Phase 1a/1b Study of STK-012 Monotherapy and in Combination With Pembrolizumab in Patients With Solid Tumors
Purpose
This is a first-in-human, phase 1a/1b, multicenter, open-label, dose escalation study of STK-012 as monotherapy and in combination with pembrolizumab in patients with selected advanced solid tumors.
Conditions
- Advanced Solid Tumor
- Non Small Cell Lung Cancer
- Head and Neck Squamous Cell Carcinoma
- Malignant Melanoma
- Renal Cell Carcinoma
- Cervical Cancer
- Microsatellite Instability High
- Gastric Cancer
- GastroEsophageal Cancer
- Urothelial Carcinoma
- Mismatch Repair Deficiency
Eligibility
- Eligible Ages
- Over 18 Years
- Eligible Genders
- All
- Accepts Healthy Volunteers
- No
Inclusion Criteria
- Patients must have selected tumor types and must have progressed after standard of care treatment, or be intolerant to treatment, or refused standard treatment. 2. Patients must be amenable to a fresh tissue biopsy, unless medically contraindicated. 3. Patients with central nervous system (CNS) metastases must have been treated and be asymptomatic.
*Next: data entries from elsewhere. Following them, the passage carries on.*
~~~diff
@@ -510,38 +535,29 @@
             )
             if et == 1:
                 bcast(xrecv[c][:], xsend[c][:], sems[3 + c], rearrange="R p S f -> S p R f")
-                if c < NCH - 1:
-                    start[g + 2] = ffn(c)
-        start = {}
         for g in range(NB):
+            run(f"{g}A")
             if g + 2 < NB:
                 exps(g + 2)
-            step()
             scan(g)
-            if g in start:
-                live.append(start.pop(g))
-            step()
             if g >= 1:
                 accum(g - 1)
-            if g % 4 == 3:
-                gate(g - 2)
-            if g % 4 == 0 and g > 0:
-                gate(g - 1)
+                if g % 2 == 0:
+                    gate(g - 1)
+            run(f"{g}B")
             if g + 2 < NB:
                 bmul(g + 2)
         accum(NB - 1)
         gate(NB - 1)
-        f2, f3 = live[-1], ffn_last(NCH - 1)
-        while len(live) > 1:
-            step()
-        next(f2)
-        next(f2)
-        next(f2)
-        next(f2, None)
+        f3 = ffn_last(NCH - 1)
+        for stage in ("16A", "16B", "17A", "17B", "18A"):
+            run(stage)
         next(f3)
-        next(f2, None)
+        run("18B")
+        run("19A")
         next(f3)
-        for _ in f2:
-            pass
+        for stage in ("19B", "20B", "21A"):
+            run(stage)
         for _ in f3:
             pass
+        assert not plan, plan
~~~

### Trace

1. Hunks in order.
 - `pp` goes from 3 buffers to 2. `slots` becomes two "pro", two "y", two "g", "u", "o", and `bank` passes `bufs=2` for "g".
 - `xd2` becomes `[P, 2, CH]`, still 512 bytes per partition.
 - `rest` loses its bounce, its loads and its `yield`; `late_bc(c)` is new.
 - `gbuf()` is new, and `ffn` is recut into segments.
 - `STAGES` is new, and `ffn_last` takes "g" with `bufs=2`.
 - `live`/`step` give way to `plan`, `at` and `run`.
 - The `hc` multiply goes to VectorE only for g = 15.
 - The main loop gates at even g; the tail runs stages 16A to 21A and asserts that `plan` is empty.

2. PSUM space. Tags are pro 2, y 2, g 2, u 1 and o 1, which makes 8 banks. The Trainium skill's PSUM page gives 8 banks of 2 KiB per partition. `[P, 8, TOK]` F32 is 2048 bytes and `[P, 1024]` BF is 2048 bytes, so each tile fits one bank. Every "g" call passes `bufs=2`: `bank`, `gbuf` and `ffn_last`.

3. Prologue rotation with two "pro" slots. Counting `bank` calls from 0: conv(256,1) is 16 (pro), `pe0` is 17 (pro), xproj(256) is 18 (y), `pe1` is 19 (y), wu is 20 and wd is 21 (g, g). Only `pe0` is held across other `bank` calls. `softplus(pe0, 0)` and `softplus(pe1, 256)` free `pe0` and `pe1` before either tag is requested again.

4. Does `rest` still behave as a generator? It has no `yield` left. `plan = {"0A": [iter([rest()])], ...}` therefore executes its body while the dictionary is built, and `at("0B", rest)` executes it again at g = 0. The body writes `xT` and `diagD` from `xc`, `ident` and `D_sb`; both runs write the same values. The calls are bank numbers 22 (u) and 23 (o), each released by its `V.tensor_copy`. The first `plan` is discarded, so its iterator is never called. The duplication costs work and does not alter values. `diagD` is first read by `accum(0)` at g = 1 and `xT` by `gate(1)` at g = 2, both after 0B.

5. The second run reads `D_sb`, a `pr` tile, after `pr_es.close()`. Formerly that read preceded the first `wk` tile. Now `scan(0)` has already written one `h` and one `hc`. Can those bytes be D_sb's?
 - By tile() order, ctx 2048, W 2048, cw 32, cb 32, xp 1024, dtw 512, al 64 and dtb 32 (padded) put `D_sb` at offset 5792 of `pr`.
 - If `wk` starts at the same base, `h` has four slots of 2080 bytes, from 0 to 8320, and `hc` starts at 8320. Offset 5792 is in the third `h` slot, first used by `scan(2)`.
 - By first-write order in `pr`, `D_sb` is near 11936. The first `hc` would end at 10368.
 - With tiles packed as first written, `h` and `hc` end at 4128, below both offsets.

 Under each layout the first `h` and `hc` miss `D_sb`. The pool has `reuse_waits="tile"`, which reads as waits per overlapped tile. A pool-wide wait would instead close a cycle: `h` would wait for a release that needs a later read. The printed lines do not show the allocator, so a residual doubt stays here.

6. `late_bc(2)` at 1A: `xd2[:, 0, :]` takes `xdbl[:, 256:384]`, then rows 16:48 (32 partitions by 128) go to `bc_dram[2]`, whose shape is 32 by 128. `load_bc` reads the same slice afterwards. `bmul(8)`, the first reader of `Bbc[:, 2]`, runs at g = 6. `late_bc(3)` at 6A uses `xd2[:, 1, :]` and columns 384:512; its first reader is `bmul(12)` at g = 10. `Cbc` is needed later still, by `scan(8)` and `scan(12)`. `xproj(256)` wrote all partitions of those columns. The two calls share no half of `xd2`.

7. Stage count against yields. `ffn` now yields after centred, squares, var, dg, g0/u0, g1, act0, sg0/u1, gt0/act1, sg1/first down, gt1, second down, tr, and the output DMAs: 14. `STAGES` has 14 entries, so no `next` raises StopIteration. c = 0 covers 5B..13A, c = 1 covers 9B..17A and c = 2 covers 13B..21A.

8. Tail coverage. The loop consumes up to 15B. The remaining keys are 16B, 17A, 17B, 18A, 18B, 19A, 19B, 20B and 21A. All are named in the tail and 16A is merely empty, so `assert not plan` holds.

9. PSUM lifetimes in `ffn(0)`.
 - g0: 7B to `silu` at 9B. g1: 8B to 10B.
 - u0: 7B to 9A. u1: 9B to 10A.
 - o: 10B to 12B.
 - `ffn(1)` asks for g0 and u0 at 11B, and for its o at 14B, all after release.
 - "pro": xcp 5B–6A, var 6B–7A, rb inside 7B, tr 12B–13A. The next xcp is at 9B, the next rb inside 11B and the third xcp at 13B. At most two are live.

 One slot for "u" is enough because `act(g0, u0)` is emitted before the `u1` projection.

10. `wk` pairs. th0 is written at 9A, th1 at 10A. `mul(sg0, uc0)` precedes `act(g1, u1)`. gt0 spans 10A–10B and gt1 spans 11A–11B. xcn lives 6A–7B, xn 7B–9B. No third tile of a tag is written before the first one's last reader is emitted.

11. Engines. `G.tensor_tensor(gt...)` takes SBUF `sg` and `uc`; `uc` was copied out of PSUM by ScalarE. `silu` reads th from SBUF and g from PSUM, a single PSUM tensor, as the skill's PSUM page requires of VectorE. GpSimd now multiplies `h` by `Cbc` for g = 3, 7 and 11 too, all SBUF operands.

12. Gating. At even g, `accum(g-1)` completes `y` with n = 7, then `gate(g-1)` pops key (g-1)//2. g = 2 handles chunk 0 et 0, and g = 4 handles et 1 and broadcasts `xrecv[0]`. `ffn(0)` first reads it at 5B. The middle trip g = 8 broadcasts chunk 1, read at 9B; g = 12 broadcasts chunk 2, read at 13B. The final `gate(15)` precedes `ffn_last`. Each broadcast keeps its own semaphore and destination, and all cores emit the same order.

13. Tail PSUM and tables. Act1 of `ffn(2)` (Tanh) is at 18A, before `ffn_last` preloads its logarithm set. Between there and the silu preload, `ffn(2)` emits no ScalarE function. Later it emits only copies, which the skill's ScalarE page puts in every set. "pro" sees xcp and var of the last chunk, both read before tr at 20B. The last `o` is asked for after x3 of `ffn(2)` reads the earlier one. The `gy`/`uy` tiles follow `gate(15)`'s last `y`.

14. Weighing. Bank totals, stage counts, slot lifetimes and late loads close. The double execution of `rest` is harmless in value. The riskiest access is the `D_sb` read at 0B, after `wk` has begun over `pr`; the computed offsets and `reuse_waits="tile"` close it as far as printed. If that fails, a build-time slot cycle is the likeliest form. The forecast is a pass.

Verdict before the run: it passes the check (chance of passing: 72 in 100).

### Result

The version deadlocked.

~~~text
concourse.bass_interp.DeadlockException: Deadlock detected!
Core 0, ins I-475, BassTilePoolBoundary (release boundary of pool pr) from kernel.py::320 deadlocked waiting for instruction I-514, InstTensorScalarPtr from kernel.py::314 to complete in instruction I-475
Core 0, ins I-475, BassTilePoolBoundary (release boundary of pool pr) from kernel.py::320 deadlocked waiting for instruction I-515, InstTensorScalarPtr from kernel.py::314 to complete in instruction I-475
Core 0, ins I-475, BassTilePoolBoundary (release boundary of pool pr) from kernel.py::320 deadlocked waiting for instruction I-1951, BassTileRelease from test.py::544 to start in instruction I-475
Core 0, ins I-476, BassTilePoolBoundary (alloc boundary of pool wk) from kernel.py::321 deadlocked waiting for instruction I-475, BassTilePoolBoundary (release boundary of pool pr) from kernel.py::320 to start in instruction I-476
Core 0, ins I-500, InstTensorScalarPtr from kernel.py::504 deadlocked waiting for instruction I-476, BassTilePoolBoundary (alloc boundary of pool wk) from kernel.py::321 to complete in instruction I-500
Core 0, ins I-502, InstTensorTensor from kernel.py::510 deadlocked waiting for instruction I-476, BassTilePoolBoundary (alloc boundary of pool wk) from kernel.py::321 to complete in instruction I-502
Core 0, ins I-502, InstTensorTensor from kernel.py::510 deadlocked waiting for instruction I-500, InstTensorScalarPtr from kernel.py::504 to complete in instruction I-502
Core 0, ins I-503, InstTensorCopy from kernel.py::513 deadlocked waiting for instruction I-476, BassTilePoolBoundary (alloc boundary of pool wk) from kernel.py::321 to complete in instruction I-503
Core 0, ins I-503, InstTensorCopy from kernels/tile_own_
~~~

Selected
Exclusion Criteria
- Received systemic anti-cancer therapy within 3 weeks of the first dose of study treatment or small molecule kinase inhibitors within 6 elimination half-lives of the first dose of study treatment. 2. Received radiotherapy within 2 weeks of the first dose of study treatment. 3. Received prior IL-2-based or IL-15-based cytokine therapy.
Study Design
- Phase
- Phase 1
- Study Type
- Interventional
- Allocation
- Non-Randomized
- Intervention Model
- Sequential Assignment
- Primary Purpose
- Treatment
- Masking
- None (Open Label)
Arm Groups
Arm | Description | Assigned Intervention |
---|---|---|
Experimental Part A: STK-012 weekly (QW) monotherapy dose escalation |
STK-012 will be administered in sequential ascending doses as monotherapy subcutaneously (SC) QW until unacceptable toxicity, disease progression, or withdrawal of consent. |
|
Experimental Part B: STK-012 every three weeks (Q3W) monotherapy dose escalation |
STK-012 will be administered in sequential ascending doses as monotherapy SC Q3W until unacceptable toxicity, disease progression, or withdrawal of consent. |
|
Experimental Part C: STK-012 Q3W + pembrolizumab dose escalation |
STK-012 will be administered in sequential ascending doses SC Q3W in combination with a fixed dose of pembrolizumab intravenously (IV) Q3W until unacceptable toxicity, disease progression, or withdrawal of consent. |
|
Experimental Part D: Dose expansions |
STK-012 will be administered at the RP2D SC as monotherapy and in combination with a fixed dose of pembrolizumab IV Q3W until unacceptable toxicity, disease progression, or withdrawal of consent. |
|
Recruiting Locations
Massachusetts General Hospital
Boston, Massachusetts 02114
Boston, Massachusetts 02114
More Details
- Status
- Recruiting
- Sponsor
- Synthekine
Detailed Description
The phase 1a portion of the study is standard 3+3 dose escalation design to evaluate STK-012 as monotherapy and in combination with pembrolizumab in patients with selected solid tumors who have progressed after standard of care treatments. The phase 1b portion of the study includes dose expansions to evaluate STK-012 as monotherapy and in combination with pembrolizumab at the candidate recommended phase 2 dose (RP2D) in selected solid tumor types.